An excellent presentation! Fascinating project but more importantly, a fascinating and economical way of working!
Third!
"Suggestions are the best form of criticism"? Assessment by as thorough observation in context as available also/instead? It was the method taught to Science Students in Experimental Practices. (Conversely, the "Conclusions" drawn at the end of the write-up should be revised to "Future Research Indicated"? As an adaptation of general reiterative methodologies of the nature suggested in the lecture)
Thank you, it is good to know some students are getting real education. Ferydoon Shirazi.
Peer review is not all it's cracked up to be also. Open access sheds more light on peer review.
I don't care about it being more open, what it needs, is to be more honest, the scientific community has come to tolerate politics infiltrating it, especially when it comes to some very bad climate science and gender politics.
That Usain Bolt intro though, brilliant. THAT is how you start a speech.
Dig deeper and connect the missing nods with mathmatical proof.
No bigamy but too open
Bloody Hell, Brookside?! When did they last watch a soap?!… or am I watching an old video?
I really liked the lecture and the passion that Alice brought across.
I am fully convinced that where public money goes into research the results are to be publicly available.
Also I have to say that I am sorry to see no German university participating (being from Germany).
Psychedelics increase openness.
These Ri videos are so good. Why do they get so little traffic?

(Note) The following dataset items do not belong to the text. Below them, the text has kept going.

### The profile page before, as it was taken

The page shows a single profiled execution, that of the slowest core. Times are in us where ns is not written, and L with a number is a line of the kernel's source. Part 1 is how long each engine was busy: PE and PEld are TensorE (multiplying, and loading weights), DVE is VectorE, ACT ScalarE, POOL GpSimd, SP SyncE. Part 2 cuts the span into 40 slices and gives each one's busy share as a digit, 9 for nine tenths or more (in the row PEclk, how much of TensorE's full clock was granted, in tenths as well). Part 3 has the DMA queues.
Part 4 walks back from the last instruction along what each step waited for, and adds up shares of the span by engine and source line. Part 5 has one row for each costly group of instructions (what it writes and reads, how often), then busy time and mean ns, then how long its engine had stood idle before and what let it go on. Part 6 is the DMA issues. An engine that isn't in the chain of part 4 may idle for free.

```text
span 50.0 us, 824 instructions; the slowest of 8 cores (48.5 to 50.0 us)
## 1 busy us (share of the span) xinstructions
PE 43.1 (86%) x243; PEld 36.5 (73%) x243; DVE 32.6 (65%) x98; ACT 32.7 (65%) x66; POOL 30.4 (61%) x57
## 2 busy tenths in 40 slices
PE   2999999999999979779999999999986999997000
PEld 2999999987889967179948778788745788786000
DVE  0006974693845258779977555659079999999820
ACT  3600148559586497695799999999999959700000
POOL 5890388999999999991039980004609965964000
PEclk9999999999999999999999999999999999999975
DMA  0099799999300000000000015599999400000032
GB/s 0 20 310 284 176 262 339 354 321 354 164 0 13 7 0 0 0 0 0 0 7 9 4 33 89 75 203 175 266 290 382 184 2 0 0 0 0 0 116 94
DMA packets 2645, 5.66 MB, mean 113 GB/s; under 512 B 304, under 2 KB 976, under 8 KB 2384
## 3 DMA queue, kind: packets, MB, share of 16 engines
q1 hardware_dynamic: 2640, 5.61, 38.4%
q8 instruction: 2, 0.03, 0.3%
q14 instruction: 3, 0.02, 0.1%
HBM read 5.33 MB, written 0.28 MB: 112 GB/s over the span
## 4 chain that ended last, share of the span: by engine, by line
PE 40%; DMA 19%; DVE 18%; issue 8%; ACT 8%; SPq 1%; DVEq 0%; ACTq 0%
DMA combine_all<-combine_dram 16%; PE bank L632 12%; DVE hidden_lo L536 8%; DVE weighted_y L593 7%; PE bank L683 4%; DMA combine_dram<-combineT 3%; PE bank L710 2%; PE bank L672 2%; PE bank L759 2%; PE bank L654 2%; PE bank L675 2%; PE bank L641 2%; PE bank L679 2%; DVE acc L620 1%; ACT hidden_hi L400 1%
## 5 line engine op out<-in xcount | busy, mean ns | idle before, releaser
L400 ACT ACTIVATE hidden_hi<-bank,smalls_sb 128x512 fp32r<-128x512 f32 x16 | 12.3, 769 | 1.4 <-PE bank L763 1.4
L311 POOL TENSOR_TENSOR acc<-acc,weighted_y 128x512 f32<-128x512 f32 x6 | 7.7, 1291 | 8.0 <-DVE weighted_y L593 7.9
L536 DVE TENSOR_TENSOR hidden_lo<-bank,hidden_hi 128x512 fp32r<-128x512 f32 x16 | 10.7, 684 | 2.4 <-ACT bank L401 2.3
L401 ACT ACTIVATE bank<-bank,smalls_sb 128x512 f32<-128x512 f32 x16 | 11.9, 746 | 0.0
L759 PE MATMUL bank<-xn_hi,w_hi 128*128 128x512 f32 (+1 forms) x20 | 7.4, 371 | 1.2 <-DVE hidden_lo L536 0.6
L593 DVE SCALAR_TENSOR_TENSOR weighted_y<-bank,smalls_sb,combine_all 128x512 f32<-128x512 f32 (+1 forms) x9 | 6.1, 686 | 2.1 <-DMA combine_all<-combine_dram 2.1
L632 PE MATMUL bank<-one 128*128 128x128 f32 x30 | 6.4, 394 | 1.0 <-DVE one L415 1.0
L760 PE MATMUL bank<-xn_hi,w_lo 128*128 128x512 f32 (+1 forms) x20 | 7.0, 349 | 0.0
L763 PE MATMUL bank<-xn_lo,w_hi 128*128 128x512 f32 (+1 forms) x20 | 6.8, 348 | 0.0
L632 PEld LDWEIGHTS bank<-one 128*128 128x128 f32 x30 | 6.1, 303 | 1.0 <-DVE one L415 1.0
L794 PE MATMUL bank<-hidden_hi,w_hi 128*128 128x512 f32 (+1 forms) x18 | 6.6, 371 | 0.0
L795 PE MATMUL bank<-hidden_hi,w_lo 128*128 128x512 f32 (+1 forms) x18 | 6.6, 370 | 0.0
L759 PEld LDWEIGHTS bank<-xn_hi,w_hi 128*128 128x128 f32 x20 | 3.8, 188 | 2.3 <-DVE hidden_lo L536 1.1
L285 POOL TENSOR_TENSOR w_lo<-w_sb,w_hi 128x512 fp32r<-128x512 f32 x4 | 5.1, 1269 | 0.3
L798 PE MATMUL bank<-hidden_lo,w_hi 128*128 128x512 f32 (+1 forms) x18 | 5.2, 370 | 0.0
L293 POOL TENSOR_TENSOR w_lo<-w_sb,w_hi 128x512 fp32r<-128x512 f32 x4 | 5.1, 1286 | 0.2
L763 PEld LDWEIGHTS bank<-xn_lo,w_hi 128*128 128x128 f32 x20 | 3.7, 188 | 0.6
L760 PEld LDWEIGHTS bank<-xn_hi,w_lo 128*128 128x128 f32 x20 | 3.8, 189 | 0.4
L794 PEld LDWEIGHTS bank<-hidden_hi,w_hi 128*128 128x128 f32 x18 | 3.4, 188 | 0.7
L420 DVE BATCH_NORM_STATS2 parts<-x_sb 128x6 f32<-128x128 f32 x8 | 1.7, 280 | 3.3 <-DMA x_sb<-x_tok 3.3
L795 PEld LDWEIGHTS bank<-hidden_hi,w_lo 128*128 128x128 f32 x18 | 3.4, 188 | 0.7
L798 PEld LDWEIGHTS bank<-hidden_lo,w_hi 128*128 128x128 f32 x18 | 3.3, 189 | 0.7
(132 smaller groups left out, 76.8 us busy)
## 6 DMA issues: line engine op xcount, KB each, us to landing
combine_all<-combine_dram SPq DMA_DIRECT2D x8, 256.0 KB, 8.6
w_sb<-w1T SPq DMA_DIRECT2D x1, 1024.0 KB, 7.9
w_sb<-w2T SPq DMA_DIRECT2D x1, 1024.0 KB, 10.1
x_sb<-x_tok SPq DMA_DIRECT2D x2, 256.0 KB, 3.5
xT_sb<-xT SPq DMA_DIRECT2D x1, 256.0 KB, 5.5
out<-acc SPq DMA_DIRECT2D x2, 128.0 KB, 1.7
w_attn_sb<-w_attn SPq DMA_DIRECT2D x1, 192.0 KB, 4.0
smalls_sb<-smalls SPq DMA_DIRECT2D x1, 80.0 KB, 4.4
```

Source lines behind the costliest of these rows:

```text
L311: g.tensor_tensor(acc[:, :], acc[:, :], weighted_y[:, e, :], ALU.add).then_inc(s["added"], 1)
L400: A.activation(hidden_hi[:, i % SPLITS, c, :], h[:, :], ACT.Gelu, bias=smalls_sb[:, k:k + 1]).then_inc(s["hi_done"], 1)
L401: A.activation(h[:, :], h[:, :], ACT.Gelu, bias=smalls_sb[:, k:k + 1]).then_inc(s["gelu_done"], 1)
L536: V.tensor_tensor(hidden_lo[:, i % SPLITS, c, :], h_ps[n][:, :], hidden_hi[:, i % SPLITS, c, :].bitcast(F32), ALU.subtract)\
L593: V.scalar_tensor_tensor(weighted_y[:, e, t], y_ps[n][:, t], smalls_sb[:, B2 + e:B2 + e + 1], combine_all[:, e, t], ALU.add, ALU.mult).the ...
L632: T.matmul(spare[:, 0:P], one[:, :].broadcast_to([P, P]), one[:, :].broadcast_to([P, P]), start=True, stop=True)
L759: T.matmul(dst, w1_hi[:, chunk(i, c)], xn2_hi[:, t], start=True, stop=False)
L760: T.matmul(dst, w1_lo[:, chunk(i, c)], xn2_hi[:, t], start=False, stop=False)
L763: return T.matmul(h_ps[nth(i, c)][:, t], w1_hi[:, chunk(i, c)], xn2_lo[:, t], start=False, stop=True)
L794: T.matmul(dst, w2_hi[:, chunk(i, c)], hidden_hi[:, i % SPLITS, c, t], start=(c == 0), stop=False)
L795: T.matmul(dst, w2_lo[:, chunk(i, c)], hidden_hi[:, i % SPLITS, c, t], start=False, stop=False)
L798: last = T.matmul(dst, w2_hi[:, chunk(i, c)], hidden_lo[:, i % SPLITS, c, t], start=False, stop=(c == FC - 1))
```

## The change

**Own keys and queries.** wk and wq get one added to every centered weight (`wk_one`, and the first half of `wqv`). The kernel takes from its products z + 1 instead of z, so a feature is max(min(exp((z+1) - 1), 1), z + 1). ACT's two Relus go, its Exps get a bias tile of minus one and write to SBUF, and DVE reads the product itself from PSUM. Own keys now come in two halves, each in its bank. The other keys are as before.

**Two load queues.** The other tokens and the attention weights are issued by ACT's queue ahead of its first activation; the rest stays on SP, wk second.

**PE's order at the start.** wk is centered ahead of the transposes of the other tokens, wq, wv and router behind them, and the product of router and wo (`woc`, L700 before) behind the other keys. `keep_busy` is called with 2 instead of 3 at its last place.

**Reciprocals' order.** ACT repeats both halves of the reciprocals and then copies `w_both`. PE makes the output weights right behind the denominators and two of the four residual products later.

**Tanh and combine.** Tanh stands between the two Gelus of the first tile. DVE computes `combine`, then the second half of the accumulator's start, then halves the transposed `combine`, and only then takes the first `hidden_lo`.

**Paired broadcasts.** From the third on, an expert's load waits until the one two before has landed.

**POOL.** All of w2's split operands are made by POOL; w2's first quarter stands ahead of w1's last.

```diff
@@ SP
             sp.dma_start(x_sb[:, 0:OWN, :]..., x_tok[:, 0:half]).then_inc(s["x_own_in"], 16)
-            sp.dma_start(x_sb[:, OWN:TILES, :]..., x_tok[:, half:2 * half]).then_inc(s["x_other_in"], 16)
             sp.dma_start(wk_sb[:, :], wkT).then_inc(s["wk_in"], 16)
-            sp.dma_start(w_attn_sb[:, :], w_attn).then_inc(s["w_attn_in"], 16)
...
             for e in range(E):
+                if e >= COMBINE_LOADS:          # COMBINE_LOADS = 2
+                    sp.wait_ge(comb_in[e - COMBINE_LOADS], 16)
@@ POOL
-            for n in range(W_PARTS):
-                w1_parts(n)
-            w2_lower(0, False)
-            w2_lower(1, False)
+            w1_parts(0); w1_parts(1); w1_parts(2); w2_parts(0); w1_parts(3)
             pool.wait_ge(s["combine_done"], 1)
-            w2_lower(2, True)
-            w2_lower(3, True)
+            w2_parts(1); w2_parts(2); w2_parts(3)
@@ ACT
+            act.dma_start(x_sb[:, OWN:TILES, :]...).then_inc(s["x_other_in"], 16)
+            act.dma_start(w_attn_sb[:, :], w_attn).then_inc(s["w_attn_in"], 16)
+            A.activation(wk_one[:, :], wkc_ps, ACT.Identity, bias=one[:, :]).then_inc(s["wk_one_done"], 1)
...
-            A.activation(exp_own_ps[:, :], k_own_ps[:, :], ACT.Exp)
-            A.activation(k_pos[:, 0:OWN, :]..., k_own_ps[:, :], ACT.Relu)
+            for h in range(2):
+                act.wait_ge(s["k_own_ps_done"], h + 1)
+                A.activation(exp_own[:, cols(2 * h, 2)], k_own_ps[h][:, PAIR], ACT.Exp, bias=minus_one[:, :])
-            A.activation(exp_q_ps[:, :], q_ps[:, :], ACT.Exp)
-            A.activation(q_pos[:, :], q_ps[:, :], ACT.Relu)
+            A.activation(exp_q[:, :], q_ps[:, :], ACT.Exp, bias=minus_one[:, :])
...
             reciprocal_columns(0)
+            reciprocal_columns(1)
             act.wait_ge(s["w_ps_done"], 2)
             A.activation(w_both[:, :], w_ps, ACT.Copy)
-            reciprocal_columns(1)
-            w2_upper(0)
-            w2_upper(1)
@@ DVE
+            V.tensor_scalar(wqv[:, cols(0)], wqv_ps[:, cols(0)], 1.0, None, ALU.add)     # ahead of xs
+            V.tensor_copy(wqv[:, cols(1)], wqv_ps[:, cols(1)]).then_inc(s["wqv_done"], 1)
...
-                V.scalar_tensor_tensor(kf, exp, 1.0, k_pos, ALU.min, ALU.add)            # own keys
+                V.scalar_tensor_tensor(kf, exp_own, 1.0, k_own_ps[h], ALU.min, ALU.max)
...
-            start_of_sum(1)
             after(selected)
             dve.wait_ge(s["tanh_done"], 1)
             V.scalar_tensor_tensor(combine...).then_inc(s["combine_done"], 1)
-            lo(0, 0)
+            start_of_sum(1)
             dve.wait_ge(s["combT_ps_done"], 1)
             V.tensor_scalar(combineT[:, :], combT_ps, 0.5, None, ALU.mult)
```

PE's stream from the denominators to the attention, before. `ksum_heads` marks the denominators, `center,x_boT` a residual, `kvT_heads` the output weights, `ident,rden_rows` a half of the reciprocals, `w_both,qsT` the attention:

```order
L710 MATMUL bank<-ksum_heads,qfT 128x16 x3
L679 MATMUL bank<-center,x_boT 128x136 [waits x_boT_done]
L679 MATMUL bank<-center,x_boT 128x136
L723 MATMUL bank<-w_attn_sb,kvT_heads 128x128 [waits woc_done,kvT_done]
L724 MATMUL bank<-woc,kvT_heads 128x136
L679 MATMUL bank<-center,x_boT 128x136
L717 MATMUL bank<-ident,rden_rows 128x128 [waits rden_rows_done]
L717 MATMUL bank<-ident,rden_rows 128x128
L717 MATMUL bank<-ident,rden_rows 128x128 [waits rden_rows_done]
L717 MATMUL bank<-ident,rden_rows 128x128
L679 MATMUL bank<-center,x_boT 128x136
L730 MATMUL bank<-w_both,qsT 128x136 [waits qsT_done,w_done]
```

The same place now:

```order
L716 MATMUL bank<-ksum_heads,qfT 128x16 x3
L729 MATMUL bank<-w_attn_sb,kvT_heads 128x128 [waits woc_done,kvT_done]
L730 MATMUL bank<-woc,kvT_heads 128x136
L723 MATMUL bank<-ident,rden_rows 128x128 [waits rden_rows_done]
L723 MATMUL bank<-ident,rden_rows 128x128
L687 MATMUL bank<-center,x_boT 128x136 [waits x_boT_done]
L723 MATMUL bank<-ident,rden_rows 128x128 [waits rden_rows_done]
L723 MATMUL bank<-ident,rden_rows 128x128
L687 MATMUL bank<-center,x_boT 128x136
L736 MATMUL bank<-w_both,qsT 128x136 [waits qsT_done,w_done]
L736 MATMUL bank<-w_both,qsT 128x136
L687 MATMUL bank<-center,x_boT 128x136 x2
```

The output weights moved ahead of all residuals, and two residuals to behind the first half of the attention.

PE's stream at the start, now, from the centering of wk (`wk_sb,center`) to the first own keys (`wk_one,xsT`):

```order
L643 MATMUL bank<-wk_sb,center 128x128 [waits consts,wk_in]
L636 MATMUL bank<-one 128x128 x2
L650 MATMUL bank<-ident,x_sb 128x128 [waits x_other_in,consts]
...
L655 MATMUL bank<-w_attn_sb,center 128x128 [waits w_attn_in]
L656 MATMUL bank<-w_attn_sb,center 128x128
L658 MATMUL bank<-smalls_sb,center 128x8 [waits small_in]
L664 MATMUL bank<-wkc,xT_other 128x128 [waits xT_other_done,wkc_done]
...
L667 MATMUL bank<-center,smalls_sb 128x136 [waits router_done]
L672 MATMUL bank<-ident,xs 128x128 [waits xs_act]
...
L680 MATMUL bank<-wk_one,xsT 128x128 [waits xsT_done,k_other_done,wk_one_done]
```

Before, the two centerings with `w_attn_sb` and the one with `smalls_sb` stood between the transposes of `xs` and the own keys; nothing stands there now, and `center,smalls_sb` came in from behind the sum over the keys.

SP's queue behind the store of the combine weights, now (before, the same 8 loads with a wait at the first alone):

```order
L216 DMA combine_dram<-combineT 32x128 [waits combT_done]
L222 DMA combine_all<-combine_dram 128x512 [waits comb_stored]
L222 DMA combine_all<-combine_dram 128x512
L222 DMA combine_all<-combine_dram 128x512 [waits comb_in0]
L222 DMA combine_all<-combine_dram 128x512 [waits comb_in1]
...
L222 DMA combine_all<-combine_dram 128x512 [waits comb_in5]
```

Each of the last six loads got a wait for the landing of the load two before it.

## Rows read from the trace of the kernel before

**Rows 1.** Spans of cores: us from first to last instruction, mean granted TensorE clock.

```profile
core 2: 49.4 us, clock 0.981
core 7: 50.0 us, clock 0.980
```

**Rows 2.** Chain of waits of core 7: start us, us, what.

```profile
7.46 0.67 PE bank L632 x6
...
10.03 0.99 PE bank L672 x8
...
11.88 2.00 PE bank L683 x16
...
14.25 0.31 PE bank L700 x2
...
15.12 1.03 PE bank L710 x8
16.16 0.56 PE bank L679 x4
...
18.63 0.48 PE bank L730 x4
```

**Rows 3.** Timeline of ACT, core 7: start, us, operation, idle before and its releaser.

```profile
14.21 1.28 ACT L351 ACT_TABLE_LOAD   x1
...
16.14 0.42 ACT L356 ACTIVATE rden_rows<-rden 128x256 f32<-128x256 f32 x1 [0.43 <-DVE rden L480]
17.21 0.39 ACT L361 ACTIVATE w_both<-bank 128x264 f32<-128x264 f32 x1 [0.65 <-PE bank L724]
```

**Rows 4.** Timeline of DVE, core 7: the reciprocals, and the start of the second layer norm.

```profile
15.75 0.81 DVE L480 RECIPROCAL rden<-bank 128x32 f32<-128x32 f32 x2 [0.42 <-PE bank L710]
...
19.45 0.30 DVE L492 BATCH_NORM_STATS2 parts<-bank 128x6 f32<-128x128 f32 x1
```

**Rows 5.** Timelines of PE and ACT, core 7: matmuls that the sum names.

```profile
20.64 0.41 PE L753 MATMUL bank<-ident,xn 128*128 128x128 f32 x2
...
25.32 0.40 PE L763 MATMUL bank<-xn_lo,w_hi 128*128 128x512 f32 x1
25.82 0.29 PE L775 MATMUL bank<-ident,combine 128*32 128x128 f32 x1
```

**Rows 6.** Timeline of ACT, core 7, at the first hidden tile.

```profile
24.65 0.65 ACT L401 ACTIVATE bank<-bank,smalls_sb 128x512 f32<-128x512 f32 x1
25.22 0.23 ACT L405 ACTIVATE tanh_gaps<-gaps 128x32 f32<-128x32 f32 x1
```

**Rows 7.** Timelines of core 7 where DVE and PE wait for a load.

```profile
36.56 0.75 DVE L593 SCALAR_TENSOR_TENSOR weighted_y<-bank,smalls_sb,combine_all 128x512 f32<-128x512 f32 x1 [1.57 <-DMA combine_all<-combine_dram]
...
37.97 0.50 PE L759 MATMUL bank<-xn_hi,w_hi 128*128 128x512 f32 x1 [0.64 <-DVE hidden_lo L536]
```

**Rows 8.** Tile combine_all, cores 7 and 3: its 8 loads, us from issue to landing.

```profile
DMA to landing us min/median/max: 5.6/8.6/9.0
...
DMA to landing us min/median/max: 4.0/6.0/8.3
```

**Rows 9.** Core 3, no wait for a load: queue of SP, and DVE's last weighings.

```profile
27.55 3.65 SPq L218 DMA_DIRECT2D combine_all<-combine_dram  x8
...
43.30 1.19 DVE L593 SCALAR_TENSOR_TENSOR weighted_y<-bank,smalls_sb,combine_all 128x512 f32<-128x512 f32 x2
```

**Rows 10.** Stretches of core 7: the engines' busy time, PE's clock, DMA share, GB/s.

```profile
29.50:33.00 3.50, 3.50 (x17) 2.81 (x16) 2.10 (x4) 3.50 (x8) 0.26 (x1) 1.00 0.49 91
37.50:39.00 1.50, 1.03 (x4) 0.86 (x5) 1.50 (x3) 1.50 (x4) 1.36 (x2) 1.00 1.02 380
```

1) Shorter — They might be too long, for starters. Limiting the length of talks to ~20 min and then adding Q&As and appendices after will be a good constraint on often long-winded academics, and will make them more digestible.
2) "Get something" — Ri videos are "topical" so they don't really seem to "give" you anything. If the titles framed the topic more as something the watcher GETS by watching, e.g. "Alice Williamson shows us how to open up science and to it better and faster." Now I feel like I'm getting something, or participating in something bigger.
Pedantry alert, re the Bolt opening. He doesn't accelerate in the 2nd half of the 100m, nobody does, sprinters do their acceleration in the 1st half of the race and then hang on, attempting to maintain their speed or decelerate as slowly as possible. Bolt was able to a) achieve a high top speed and then b) decelerate more slowly than the others, which is why he always surged through in the 2nd half of his 100m races. Also, the "tunnel". Sprinters always talk about "running their own race", if anything they are trying to create a mental tunnel and run down it without reacting to the other competitors, since that might lead to loss of relaxation and consequent loss of speed as they "tighten up". Easier said than done, but that's the aim. So, whilst I appreciate what you're trying to say, the choice of a 100m race as an example probably isn't the best.